Perform heat-induced epitope retrieval (HIER) at 120oC for 30 s followed by 90oC for 10 s, using a buffer with pH 6.0 (Thermo, TA-135-HBL).
Cool for 20 min at room temperature.
Rinse in deionized water (2x 2 min).
Block with 3% H2O2 diluted in deionized water for 10 min.
Rinse in deionized water (2x 2 min).
Rinse in Tris buffer (1x 2 min).
Block using DAKO Protein Block (X0909) for 10 min at room temperature.
Apply the primary antibody (rabbit anti-claudin-1, Abcam, ab15098) diluted in Thermo Antibody Diluent to a concentration of 1:50, and incubate overnight at 4oC.
Rinse in Tris Tween buffer (2x 2 min).
Rinse in Tris buffer (1x 2 min).
Apply the secondary antibody (biotinylated SP-conjugated Affinipure goat anti-rabbit IgG (H+L), Jackson, 111-065-144) diluted in Thermo Antibody Diluent to a concentration of 1:500, and incubate for 1 hour at room temperature.
Rinse in Tris Tween buffer (2x 2 min).
Rinse in Tris buffer (1x 2 min).
Apply ABC Elite (Vector, PK-6100) at a concentration of 1:50 for 30 min at room temperature.
Rinse in Tris Tween buffer (2x 2 min).
Rinse in Tris buffer (1x 2 min).
Apply DAB chromogen (Thermo, TA-125-QHDX) for 1 min at room temperature.
Rinse in deionized water (2x 2 min).
Counterstain using hematoxylin.
Dehydrate, clear, and coverslip using DPX mountant.
Microscopy
Microscopy
Each sample was imaged at 10x using a Nikon Ti2 microscope with a Photometrics Prime 95B-25MM camera (Nikon Instruments Inc.). We selected the best of four slices for each sample based on the quality of the slice (no tearing or fraying).
Image Segmentation
Image Segmentation
We used Nikon's NIS Elements software (v5.02.01, Build 1270) to segment human vagus nerve immunohistochemical micrographs (anti-claudin-1) using the General Analysis RGB tool.

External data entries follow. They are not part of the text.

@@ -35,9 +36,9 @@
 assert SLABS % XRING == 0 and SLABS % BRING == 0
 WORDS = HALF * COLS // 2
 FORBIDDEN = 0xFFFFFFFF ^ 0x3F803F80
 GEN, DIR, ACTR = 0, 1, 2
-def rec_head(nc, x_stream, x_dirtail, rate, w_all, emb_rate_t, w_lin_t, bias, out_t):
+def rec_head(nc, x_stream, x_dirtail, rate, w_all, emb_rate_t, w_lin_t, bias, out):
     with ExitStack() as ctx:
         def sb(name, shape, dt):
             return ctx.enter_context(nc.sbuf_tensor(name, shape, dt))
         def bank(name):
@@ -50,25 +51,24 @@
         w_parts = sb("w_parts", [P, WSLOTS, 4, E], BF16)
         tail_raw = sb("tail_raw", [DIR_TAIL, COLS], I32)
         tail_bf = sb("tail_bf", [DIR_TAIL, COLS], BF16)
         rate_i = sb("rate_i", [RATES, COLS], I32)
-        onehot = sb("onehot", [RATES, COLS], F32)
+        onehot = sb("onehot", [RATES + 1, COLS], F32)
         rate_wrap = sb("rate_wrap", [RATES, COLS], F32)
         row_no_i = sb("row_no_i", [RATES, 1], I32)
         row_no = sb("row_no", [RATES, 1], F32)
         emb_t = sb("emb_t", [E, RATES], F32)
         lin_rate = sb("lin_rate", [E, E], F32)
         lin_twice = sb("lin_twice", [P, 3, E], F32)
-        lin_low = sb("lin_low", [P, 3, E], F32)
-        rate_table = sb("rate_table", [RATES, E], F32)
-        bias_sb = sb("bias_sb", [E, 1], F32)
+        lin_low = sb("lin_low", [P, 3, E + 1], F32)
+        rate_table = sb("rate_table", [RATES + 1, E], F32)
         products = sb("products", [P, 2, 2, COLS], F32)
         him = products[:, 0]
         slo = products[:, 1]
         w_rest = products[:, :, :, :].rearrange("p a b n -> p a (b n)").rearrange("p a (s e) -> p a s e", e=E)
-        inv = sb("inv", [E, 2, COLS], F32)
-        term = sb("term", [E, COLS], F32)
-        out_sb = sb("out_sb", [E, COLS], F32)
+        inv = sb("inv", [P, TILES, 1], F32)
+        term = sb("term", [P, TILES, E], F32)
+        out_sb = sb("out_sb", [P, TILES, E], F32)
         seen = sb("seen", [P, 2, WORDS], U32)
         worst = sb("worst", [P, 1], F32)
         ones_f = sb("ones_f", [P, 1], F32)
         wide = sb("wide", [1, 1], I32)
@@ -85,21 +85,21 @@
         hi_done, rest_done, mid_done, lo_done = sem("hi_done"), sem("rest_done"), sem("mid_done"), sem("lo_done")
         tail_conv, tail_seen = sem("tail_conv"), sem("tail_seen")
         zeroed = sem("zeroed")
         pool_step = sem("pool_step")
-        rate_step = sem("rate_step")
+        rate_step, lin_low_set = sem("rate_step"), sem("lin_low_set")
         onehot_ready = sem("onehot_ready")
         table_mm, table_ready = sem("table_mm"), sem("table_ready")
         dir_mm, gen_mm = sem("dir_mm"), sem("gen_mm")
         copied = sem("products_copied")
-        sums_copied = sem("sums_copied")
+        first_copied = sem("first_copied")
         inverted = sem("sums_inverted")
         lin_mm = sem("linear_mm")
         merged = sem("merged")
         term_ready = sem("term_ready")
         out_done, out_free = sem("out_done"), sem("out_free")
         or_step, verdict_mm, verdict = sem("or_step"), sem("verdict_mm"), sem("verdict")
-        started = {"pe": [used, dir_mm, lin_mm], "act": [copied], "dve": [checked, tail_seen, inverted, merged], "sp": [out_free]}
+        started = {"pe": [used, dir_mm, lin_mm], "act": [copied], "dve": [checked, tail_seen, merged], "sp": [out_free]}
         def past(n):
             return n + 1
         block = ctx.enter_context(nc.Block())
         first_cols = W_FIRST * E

For each image, we selected preprocessing steps, such as smoothing and sharpening.
For each image, we selected ranges of hues, saturations, and intensities to values that identify the perineurium and different values to identify the entirety of the nerve.
For each image, we selected postprocessing steps, such as setting a minimum size criterion (eliminate small off-target regions), smoothing, cleaning, closing, and filling holes.
We made manual adjustments as needed, including manual deletion of off-target regions and filling of target areas that had not been captured.
We converted the binary segmented image into “Graticule Masks”, binary images saved as TIFs.
Image Analysis
Image Analysis
We imported the TIFs into Matlab and generated a data structure of the x and y coordinates of the pixels for each closed boundary of the loaded binary images using the bwboundaries function.
We stored the pixel coordinates with indexing that assigns a fascicle number, which were then checked so that both the interior and exterior perineurium trace relate to the same fascicle.
We scaled the pixel coordinates to microns using the segmented scale bar.
We calculated cross-sectional area of each fascicle (inner perineurium and outer perineurium traces) and nerve using Matlab’s polyarea. Effective diameter (for a nerve or fascicle) is the diameter of the circle that has the same cross-sectional area as the raw trace. The perineurium thickness is half of the difference in effective diameters of the inner and outer perineurium traces.